A greve dos caminhoneiros e os riscos de um caos anunciado

A quase total paralisação do país, provocada pela greve dos caminhoneiros, expõe o desgoverno do Estado brasileiro. Já tendo inscrito seu lugar na história como um dos maiores movimentos de trabalhadores, a greve que conta com um alto índice de adesão da categoria e apoio popular extrapola o âmbito específico de uma pauta localizada em um interesse corporativo e expõe a inépcia do governo golpista e a fragilidade de seu danoso projeto de poder.

Maria Valéria Duarte de Souza*

greve caminhoneiros - Foto: Mauro Pimentel/ AFP

Além desse aspecto, a greve dos caminhoneiros expõe também outras questões. A primeira delas é a fragilidade de um sistema que concentra grande parte do transporte de cargas do país em uma única modalidade de transporte. E, o mais grave: uma modalidade de transporte que é operado por uma das mais exploradas categorias de trabalhadores – os caminhoneiros – que , não é de hoje, realizam frequentes protestos contra as condições degradantes de trabalho, as longas jornadas, a insegurança nas estradas, os baixos preços pagos pelos fretes e o alto preço do combustível que deflagrou o movimento.

Os caminhoneiros sabem que o descalabro no preço dos combustíveis decorre de uma política empreendida por Temer, embora a categoria não tenha dado a devida importância ao fato de que o agente dessa política é Pedro Parente, atual presidente da Petrobrás e o responsável pela tentativa de transforma-la em uma empresa voltada exclusivamente para a garantir os dividendos de seus acionistas e não para as reais necessidades do país.

Ao ignorar essa questão fundamental e que é a causa dos aumentos praticamente diários dos combustíveis, a categoria abre espaço para concepções equivocadas como a que atribui a culpa dos aumentos nos preços ao caráter público da Petrobrás, retomando assim a pauta privatista, ou à corrupção que é atribuída indistintamente à toda a classe política . Essas concepções são facilmente encampadas pelo ideário da extrema direita que tem se infiltrado no movimento e apostando no caos social como fundamento e justificativa para uma intervenção militar. Embora não possuindo a homogeneidade que aparenta ter, alguns setores da categoria assumem claramente uma pauta conservadora na qual colocam em xeque as instituições democráticas. Algo preocupante em se tratando de uma categoria que possui importância estratégica no abastecimento, na logística e na infraestrutura do país e que, por isso, sabe a força que tem.

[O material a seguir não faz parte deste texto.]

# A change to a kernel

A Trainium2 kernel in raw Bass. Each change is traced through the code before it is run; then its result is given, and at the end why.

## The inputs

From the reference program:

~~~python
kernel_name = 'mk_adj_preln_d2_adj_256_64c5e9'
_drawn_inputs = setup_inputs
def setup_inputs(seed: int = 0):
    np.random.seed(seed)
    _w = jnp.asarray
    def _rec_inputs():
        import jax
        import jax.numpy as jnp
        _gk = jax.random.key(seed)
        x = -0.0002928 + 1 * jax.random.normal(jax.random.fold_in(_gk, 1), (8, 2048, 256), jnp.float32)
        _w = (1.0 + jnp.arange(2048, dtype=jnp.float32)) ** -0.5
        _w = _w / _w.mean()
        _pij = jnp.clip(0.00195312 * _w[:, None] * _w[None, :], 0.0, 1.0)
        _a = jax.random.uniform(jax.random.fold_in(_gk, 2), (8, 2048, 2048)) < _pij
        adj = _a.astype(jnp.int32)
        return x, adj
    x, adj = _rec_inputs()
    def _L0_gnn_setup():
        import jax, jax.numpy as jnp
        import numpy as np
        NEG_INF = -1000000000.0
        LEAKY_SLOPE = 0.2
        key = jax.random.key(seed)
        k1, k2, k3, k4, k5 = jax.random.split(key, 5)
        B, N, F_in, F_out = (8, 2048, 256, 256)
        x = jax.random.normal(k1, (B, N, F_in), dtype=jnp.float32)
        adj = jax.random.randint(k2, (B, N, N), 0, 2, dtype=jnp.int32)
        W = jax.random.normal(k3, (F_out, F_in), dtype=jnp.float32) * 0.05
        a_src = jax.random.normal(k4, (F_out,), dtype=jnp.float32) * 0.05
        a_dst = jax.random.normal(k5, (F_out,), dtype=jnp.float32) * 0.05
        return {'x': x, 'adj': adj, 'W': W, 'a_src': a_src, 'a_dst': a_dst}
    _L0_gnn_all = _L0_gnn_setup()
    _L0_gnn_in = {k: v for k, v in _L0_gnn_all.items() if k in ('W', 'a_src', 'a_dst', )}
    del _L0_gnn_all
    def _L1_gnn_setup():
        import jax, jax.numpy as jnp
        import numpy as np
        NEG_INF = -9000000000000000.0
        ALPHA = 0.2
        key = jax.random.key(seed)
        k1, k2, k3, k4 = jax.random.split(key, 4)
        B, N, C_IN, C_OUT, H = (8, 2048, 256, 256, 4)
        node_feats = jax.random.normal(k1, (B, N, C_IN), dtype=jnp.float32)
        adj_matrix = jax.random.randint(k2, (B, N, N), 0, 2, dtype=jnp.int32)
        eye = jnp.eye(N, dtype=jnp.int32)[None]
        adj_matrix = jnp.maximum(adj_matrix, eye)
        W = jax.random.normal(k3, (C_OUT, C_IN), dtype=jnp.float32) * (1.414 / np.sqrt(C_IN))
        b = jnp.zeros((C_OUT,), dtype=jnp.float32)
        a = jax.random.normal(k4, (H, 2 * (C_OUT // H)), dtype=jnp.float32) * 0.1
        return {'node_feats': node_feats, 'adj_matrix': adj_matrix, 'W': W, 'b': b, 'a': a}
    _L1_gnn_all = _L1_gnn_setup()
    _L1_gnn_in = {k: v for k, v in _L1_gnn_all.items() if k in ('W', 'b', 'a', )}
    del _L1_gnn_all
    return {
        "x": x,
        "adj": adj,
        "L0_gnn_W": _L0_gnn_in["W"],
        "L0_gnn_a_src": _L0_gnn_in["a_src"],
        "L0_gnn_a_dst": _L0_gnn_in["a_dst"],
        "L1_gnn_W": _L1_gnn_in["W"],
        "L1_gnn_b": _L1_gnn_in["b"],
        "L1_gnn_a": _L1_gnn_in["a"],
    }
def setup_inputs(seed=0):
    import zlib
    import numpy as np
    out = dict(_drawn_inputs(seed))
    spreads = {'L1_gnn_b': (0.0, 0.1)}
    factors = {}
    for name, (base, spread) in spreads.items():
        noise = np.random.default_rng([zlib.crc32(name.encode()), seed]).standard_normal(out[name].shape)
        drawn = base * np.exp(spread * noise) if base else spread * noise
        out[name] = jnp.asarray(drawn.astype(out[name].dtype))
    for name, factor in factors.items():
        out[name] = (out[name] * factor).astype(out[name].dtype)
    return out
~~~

Não cabe aqui abrir a discussão sobre as razões pelas quais esta categoria é marcada por esse conservadorismo que, em alguns casos, resvala claramente para a extrema-direita mais raivosa. As razões são múltiplas e complexas . Uma categoria numerosa, mas dispersa por todo o território nacional, e realizando um trabalho na maioria das vezes solitário, torna difícil a construção de uma consciência política que aponte para uma perspectiva de entendimento sobre as causas de suas duras condições de trabalho. De qualquer modo, é necessário que as forças de esquerda e o campo progressista como um todo possam refletir, a partir dessa greve, sobre as razões pelas quais possui presença frágil – ou completa ausência – nas lutas de uma categoria de trabalhadores tão fundamental para o país.

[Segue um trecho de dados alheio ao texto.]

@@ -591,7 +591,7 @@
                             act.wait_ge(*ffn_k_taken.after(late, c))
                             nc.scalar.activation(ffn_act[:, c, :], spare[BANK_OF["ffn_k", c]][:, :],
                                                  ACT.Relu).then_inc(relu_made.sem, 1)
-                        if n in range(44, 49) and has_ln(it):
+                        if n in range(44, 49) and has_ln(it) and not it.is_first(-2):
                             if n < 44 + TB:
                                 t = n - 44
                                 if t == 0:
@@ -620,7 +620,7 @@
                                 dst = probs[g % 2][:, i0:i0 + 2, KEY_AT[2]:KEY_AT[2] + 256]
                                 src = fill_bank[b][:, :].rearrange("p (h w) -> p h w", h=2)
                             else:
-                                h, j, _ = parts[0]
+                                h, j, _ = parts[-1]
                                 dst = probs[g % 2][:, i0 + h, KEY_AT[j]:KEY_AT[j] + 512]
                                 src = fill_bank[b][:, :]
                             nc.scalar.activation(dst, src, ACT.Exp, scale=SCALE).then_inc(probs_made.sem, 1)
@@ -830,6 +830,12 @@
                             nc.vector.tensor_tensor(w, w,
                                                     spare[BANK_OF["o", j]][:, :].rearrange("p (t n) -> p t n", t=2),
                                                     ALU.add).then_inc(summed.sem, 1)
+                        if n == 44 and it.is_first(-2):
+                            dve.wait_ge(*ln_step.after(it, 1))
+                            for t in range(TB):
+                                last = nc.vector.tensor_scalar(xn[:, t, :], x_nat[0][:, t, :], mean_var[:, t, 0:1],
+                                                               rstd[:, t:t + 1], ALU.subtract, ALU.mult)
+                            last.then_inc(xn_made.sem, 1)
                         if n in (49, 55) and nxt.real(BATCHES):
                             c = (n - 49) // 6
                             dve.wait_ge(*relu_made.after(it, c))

O fato é que, diante da absurda incapacidade demonstrada pelo governo de encontrar uma saída negociada para os impasses colocados pela greve dos caminhoneiros, abre-se um campo perigoso de instrumentalização de todo o processo de paralisação por grupos oportunistas que queiram aproveitar o clima de instabilidade para comprometer o processo democrático. Em um ano de eleições cruciais para definir o que será o Brasil a partir de 2019; eleições nas quais a centro-direita encontra-se perdida por não conseguir apresentar uma candidatura consistente, não é remota a possibilidade de um desfecho fora da democracia. Falando mais claro: um desfecho que leve a não realização das eleições previstas para outubro próximo, mergulhando o país na incerteza.

Em um cenário tão inquietante, não há como não recordar os fatos passados no Chile em 1973 quando uma greve de caminhoneiros atuou como estopim do golpe de derrubou o presidente Allende e instaurou a ditadura militar chefiada pelo carniceiro Pinochet. Obviamente, os tempos são outros, o contexto político do Brasil de 2018 é outro e, definitivamente, Temer não é Allende. Mas, o anúncio do caos tem poder mobilizador e é preciso que as forças democráticas estejam atentas aos desdobramentos que se seguem. O desgoverno é inegável e caso as medidas anunciadas por Temer não surtam efeito pode haver um acirramento dos ânimos. É imprescindível então que as forças progressistas articulem a denúncia da condução lesiva do governo golpista, incluída aí a criminosa dilapidação da Petrobrás e sua nefasta politica de preços, mas deixando claro que a saída para o país só pode ser encontrada na democracia.